Depending on the scope of its use, voice input can often pose more problems than other means of input for several reasons. In the Turvy experiment described in Chapter 11, users actually said they would rather select from a menu or dialog box than use voice input since they did not trust the capabilities of the voice input device. Recognition of audio sounds in some systems is often poor, and misinterpretation of the voice commands can potentially be worse for input than menus since the failure rate is often higher, and worse than keyboard entry since typing has the advantage of being more forgiving. Using voice input also involves three levels of interpretation: the actual audio sound, its English translation, and its representation as a computational action. In systems which use a rich vocabulary of voice commands, users also have the problem of remembering the commands and knowing which terms they are allowed to say.

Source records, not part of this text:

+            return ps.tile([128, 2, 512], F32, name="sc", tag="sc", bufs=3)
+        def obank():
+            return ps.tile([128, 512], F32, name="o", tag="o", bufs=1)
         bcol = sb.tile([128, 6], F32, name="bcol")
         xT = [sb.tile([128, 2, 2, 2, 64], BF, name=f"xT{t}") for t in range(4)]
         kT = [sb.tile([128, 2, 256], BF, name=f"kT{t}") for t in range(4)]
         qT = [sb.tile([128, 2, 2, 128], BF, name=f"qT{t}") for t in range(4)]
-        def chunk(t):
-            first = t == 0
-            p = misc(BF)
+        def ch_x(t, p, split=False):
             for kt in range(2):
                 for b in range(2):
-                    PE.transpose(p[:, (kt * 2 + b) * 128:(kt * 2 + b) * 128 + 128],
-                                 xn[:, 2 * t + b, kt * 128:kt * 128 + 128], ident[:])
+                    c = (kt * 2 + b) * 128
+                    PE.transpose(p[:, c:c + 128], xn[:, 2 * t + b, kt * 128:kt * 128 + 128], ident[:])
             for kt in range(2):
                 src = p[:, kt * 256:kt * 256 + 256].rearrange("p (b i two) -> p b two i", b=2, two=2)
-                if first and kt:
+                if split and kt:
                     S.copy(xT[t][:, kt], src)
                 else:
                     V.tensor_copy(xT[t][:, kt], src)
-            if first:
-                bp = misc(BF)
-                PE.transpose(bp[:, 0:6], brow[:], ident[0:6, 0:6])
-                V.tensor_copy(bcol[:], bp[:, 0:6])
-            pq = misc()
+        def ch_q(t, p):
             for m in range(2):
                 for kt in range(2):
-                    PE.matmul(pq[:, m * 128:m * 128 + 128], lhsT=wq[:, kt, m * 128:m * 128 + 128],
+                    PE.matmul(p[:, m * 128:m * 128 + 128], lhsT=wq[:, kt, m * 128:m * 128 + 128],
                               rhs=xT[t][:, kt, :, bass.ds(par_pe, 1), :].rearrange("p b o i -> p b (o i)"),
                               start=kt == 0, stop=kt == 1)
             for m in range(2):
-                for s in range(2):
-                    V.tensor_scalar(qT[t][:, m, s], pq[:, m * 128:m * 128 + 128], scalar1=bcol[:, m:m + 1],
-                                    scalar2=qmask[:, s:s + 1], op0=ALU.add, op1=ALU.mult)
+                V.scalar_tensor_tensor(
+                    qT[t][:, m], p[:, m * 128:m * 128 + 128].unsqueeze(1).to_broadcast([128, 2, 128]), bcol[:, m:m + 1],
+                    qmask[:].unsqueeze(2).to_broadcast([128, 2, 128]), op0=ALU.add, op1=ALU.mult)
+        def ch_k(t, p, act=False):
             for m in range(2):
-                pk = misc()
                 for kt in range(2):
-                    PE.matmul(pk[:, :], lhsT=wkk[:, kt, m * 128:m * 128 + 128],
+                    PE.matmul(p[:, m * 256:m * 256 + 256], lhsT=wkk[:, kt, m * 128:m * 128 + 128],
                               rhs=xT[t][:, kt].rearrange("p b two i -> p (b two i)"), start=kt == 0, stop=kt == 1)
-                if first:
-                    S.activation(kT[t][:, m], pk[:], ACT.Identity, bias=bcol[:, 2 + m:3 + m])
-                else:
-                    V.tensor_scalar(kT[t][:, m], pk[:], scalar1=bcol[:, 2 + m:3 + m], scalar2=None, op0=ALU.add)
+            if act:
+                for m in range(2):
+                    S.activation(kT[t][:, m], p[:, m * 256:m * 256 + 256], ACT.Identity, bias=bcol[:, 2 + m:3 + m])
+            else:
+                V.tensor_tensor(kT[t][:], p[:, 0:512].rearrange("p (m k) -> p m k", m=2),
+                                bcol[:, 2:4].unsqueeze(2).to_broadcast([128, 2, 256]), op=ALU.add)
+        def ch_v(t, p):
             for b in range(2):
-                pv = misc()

The other serious problem with using voice input, is that the voice commands themselves may be ambiguous. Depending on what they are defined to do and the order in which they are issued, their use can result in more ambiguity than other methods. In Mondrian, the default behavior of the system is to establish relationships between the reference point and other objects. If this method was not employed and the user issued the voice command "Align-left," how would the system know what and where to align it to? What if the user issued two conflicting commands, "Align-left" and "Align-center" or issued them in the wrong order? Should the system default to performing and remembering these commands sequentially? If so, then the advantages to using voice input would be no different than that of existing secondary input methods.
Since Mondrian runs in the Macintosh Common Lisp environment, the voice commands' actions were defined as Lisp functions. When the voice commands were executed, their actions were expanded into low-level function calls which were sent to a buffer, enabling the system to directly copy the buffer and evaluate it.